The Quest for Energy Efficient Generative AI
Monday | October 27, 2025 | 8:30 - 9:30
Artificial Intelligence (AI) applications have entered and impacted our lives unlike any other technology advance from the recent past. While current AI tools are approaching Artificial General Intelligence (AGI) capabilities, large gaps persist due to diminished benefits despite deploying enormous computing and ever-increasing energy demands. This quandary requires a holistic approach in determining energy efficient solutions for achieving AGI. While the holy grail for judging the quality of an AI model has largely been serving accuracy, and only recently its resource usage, neither of these metrics translate directly to energy efficiency, latency, or mobile device battery lifetime.
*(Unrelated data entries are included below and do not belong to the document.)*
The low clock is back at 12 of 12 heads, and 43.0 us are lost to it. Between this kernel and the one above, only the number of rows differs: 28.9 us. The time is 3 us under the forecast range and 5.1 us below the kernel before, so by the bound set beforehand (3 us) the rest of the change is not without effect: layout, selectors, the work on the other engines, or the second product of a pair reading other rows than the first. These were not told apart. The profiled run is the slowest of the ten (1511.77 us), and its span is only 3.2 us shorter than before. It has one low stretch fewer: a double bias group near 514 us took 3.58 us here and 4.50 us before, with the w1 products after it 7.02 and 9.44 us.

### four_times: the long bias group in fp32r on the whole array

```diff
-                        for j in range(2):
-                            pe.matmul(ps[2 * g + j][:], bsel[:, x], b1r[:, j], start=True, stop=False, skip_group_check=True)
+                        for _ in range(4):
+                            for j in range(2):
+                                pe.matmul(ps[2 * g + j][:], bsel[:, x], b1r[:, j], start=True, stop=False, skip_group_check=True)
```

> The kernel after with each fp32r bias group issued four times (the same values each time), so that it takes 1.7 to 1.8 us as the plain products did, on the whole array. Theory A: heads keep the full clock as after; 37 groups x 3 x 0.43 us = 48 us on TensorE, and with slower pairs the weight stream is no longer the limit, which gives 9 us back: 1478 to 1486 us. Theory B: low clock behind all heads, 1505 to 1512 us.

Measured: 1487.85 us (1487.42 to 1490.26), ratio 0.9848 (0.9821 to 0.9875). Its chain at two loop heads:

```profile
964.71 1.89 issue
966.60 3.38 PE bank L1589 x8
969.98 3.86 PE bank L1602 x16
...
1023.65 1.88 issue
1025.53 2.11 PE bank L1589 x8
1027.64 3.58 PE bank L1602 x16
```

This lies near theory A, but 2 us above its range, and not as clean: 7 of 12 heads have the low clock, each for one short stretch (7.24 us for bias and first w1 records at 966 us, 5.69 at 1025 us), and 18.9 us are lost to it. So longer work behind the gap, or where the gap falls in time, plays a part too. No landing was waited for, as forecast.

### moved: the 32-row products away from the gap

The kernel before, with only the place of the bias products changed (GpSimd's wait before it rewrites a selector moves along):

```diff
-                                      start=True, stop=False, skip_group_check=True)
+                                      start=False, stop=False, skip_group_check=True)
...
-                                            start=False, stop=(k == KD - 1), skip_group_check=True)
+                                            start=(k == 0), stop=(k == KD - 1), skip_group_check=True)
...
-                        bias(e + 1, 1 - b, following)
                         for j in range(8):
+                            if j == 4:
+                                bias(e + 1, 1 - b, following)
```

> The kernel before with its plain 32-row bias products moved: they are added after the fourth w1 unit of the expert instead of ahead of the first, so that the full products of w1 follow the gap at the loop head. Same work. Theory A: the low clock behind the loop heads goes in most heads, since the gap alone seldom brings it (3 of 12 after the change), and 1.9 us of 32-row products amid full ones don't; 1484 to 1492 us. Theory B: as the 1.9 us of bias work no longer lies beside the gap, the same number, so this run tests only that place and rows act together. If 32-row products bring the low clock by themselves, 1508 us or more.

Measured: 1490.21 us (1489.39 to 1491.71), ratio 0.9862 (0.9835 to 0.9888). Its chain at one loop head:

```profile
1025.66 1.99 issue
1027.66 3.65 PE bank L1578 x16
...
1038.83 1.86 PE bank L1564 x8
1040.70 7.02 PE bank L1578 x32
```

More recently, generative AI relying on transformer, diffusion, or state-space models have revolutionized the way we approach reasoning and learning tasks across all types of modalities, from image to video and language, bringing increased performance at the expense of significant hardware costs. This talk uncovers the need for building accurate, platform‐specific power and latency models and efficient hardware-aware design methodologies for AI systems, thus allowing AI and hardware designers to identify not just the best accuracy AI configuration, but also those that satisfy given hardware constraints. Furthermore, together with model compression techniques, such as quantization and sparsity-aware co-design, these approaches demonstrate the feasibility of achieving cloud to edge energy efficient generative AI for multi-modal tasks.